What was the project? A collection of 50 paper monsters by 25 different paper toy designers. The monsters are supplied on a heavy stock that was already die-cut, perforated and scored.
How was the job produced? Matt art pages and woodfree pages were printed separately, scored, perforated and die-cut. They were then trimmed and collated as stacks of matt or woodfree pages in eight-page sections.
What challenges were overcome? The book was complex because two different paper stocks were used sequentially throughout the book. The instructions for each project were on a glossy thin sheet and the actual die-cut monsters were on a heavy stock. The pagination was one glossy sheet followed by one heavy card stock and on and on. Since the pages weren’t printed sequentially the complete book had to be entirely hand collated at the factory before it was bound.
What was the feedback? According to Workman production director Doug Wolff, the response was impressive. "Our first print run sold out almost immediately and we went back to press pre-publication. Publicity for the title continues to roll in and we’ve received rave responses to the book on our website, Twitter feed and Facebook pages."

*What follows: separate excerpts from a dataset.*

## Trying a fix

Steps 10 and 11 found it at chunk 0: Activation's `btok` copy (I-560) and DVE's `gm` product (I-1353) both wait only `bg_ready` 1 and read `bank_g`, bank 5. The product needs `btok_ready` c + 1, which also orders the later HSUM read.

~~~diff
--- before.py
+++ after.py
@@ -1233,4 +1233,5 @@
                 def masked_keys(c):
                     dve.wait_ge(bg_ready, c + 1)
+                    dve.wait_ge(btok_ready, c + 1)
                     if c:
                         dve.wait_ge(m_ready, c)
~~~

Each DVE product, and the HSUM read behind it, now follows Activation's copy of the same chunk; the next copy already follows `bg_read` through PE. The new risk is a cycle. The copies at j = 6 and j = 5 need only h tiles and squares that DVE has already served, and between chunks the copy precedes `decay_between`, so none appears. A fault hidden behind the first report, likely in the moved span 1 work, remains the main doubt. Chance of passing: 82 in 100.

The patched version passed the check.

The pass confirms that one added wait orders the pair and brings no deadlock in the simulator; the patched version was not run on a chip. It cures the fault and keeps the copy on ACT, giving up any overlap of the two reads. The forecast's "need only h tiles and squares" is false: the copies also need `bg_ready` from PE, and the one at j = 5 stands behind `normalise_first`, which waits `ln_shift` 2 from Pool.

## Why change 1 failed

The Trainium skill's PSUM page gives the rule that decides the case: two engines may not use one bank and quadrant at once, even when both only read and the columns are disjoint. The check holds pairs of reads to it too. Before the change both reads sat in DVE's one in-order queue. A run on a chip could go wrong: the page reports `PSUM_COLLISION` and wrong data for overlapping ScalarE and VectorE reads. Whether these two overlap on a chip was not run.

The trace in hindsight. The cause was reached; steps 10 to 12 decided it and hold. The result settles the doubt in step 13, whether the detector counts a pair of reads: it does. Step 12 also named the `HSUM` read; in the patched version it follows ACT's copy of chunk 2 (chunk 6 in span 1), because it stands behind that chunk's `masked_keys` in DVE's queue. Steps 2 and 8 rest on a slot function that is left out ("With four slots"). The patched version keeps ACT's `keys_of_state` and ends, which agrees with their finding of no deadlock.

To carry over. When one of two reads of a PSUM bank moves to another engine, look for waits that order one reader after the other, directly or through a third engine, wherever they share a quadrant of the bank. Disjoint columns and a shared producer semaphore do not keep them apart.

Killer app: Hand-built monster bunch
Papertoy Monsters is a paper-folding book that was printed by Hong Kong-based Imago and had an initial print run of 25,000 copies. A mix of origami and papertoys, it was published by Workman and was four-colour sheetfed throughout. It used two alternating stocks of paper, a 105gsm matt-coated sheet for the 134 text pages and a 165gsm woodfree stock for the 120 image pages.